Single-Atom Iron-Nitrogen Catalytic Site with Graphitic Nitrogen for Efficient Electroreduction of CO₂

Electrochemical reduction of CO₂ to carbon monoxide (CO) and other useful fuels/chemicals offers a green and promising technical solution for alleviating greenhouse effect and creating economic benefits. Herein, we developed a single-atom Fe dispersed on N-doped carbons nanosheet (Fe−SA/NCS−X) for CO₂ electroreduction by direct pyrolysis of hemin-doped polyaniline fabricated by in-situ chemical polymerization.
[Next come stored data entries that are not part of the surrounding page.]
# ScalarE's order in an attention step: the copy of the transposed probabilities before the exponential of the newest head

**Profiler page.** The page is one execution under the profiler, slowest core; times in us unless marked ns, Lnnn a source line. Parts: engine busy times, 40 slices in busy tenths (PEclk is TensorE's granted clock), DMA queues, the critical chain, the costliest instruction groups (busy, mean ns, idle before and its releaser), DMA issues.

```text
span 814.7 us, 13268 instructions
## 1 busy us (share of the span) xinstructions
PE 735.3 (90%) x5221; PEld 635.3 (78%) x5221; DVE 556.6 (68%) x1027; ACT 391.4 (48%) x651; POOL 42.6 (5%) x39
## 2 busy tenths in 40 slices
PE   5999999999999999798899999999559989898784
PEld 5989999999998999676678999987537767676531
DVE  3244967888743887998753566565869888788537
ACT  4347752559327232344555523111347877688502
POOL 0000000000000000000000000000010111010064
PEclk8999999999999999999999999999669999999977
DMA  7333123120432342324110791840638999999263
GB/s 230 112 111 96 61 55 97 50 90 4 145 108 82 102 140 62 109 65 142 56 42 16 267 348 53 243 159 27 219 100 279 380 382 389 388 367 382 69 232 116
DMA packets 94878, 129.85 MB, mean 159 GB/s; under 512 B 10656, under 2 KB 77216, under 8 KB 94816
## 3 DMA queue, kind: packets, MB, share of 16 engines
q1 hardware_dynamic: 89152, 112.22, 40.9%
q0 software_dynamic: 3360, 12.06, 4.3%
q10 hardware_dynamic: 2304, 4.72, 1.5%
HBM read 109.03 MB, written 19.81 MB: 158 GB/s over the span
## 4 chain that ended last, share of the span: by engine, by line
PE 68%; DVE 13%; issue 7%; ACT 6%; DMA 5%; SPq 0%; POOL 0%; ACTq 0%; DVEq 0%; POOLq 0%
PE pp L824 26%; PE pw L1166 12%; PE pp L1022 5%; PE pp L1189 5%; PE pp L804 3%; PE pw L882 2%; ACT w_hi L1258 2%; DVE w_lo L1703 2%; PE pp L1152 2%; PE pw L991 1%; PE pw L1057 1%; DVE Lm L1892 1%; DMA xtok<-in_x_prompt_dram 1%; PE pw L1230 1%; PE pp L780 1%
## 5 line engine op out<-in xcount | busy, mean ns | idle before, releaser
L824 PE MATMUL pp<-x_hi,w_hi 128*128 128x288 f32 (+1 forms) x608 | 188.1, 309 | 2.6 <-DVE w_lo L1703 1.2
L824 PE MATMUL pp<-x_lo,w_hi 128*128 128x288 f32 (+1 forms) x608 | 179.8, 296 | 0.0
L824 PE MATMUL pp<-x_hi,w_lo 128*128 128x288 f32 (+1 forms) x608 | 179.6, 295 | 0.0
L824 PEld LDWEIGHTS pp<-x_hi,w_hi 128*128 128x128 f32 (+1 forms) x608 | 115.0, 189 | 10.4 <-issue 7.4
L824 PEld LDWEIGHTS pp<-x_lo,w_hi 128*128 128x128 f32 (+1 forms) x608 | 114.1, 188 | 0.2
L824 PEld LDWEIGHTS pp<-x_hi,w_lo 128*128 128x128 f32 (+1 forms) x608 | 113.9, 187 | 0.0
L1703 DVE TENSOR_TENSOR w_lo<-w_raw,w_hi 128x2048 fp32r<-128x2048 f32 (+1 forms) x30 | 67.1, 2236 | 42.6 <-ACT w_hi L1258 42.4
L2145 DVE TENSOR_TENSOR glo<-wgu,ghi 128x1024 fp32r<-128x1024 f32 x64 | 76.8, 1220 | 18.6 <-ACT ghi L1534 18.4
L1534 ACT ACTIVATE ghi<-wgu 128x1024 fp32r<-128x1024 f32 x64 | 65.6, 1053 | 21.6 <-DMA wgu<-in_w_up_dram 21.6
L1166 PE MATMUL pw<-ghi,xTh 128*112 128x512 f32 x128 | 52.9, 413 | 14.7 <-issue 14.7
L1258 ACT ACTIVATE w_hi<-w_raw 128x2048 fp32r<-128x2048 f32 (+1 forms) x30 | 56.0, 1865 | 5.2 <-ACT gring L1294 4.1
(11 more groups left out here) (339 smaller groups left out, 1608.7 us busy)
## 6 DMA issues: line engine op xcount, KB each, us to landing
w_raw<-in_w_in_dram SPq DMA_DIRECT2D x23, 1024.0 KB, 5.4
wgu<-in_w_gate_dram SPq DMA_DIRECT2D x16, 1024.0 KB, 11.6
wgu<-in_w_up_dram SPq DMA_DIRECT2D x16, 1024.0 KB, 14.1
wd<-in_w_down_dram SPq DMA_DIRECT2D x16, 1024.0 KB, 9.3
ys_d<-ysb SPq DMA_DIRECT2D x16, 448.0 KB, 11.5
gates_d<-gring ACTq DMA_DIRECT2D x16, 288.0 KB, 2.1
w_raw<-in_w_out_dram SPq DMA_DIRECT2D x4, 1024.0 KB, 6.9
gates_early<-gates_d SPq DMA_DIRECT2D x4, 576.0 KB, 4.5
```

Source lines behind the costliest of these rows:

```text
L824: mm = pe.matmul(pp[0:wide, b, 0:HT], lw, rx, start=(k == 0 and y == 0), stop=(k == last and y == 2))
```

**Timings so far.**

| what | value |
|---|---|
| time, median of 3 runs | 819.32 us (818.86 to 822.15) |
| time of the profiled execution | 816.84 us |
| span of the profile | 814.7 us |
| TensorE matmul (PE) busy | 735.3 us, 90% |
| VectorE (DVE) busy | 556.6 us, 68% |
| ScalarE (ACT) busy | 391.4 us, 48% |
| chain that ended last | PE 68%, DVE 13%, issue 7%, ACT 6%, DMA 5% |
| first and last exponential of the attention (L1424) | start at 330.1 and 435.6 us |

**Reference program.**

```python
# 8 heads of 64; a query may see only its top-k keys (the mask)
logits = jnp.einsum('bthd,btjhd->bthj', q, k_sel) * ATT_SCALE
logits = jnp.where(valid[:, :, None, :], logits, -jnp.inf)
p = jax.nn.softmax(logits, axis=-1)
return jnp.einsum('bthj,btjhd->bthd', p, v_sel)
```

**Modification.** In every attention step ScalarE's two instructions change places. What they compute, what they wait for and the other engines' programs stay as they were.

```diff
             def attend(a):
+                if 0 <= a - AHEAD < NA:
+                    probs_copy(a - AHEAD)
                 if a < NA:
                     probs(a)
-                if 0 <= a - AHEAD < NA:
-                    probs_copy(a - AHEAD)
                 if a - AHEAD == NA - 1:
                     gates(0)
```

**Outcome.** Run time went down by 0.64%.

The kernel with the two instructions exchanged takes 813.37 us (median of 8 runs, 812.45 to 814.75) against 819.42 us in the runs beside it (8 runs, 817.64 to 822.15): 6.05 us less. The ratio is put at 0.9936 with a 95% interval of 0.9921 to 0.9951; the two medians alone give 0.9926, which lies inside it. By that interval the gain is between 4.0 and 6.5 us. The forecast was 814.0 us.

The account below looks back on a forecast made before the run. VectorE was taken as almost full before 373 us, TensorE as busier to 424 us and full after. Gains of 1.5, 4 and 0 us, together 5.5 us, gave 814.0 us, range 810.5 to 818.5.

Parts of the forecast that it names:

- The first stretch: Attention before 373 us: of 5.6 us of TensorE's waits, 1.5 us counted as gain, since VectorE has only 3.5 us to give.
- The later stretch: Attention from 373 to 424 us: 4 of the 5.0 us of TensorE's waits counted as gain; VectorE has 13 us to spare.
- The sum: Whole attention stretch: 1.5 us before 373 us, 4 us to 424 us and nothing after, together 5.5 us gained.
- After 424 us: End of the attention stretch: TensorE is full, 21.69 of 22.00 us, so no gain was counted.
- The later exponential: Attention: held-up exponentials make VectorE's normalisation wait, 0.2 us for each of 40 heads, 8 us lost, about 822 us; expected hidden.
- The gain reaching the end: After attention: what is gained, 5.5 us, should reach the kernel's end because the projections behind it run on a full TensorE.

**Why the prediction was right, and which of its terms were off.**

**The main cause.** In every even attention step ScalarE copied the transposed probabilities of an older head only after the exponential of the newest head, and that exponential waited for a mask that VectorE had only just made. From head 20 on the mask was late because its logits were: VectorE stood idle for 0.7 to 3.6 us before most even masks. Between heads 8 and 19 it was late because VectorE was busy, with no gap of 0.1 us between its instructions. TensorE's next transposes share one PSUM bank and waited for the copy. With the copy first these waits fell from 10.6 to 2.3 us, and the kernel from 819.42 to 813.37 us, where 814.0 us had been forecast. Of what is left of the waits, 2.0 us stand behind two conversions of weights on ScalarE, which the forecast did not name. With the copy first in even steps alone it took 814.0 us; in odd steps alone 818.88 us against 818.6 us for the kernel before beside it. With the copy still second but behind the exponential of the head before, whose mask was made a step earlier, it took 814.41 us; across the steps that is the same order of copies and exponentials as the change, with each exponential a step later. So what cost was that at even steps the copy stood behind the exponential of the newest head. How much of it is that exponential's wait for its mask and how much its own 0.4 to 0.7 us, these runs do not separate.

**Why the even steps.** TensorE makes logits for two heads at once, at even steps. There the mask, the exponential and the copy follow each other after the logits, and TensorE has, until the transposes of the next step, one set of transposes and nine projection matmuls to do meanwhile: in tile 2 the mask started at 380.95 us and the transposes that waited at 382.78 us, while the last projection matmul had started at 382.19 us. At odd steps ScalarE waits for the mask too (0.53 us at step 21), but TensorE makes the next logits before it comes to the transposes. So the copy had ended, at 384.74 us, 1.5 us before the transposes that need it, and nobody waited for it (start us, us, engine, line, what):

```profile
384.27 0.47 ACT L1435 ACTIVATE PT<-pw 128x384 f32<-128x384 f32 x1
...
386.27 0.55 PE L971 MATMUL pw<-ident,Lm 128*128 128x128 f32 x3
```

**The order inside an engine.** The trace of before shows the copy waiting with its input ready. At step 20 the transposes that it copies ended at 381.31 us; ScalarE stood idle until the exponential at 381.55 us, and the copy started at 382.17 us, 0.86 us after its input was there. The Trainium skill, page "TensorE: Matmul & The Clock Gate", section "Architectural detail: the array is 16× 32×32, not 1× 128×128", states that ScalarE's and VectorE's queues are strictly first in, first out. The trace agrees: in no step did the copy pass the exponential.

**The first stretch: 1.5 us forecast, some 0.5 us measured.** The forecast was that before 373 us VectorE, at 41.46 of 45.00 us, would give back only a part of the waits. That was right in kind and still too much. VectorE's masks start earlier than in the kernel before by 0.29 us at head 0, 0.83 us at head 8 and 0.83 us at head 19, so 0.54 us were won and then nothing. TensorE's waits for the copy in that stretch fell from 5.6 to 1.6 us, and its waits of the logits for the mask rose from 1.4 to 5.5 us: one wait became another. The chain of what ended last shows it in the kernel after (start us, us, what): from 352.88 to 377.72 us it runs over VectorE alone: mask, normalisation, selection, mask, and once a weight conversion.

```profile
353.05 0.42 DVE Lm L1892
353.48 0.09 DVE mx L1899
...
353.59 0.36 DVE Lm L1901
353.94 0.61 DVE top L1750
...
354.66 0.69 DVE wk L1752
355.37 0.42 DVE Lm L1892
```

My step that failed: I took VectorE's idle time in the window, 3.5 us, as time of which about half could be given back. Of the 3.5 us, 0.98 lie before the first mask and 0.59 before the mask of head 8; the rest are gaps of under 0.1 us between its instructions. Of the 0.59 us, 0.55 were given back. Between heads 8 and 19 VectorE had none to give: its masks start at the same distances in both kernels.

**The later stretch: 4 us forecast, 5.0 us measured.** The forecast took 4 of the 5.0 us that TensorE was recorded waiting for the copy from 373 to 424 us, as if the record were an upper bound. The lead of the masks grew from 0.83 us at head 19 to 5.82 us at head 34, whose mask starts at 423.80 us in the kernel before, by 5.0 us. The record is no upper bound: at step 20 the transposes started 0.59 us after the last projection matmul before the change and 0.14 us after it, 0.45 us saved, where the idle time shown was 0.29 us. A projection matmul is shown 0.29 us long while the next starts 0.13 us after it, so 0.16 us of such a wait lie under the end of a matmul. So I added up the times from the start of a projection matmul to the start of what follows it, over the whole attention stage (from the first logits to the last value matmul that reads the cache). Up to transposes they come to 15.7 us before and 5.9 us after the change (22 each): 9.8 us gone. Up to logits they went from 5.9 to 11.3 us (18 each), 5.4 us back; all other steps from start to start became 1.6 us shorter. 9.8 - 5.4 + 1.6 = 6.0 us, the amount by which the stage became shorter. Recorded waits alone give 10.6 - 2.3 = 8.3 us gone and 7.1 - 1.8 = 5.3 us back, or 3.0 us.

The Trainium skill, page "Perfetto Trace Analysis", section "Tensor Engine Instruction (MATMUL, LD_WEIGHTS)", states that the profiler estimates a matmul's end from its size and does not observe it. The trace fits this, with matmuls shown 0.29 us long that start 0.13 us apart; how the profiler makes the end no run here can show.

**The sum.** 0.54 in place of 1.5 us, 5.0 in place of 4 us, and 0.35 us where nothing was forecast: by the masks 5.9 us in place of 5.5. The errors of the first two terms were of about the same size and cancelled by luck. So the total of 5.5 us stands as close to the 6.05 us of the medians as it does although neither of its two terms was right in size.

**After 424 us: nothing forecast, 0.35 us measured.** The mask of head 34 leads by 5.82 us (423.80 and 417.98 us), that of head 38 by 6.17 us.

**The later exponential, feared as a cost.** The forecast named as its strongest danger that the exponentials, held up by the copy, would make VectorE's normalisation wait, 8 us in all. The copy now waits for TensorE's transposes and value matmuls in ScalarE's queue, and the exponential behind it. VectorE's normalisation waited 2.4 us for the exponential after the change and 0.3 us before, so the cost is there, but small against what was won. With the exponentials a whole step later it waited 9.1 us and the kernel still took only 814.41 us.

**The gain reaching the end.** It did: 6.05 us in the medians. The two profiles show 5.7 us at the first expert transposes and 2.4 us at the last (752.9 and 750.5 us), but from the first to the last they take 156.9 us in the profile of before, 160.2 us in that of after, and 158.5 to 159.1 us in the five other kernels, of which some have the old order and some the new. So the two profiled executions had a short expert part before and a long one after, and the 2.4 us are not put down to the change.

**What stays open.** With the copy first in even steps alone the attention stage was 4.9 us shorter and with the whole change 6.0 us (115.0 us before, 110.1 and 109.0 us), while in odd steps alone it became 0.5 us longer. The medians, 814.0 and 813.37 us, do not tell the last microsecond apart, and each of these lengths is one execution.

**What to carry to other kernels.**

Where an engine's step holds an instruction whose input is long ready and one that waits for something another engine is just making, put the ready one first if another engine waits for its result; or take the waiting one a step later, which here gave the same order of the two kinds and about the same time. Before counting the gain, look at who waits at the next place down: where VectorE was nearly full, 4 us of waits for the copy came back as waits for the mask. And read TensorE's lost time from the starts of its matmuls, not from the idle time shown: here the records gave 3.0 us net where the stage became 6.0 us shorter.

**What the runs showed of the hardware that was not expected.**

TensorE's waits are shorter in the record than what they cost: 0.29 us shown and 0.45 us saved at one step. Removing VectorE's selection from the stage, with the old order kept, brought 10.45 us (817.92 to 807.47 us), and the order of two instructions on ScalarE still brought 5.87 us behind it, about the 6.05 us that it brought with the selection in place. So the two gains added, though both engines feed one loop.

The Fe-SA/NCS-700 achieved a Faraday efficiency of CO up to 87 % at −0.45 V vs. RHE, a low onset overpotential of 105 mV and remarkable durability with the current density being maintained for 10 h constant electrocatalysis, which were comparable to the latest reported single-atom catalysts. The Tafel slope of Fe-SA/NCS-700 was measured to be about 67 mV/dec, close to theoretical value of 59 mV/dec, which indicated a rapid pre-equilibrating one-electron transfer followed by a rate-determining reaction step. DFT calculations revealed that the graphitic N species can synergistically improve the catalytic activities of Fe-N₄ sites of Fe-SA/NCS−X by significantly lowering the free energy barriers of *COOH intermediate formation, thus promoting CO₂ electroreduction to CO.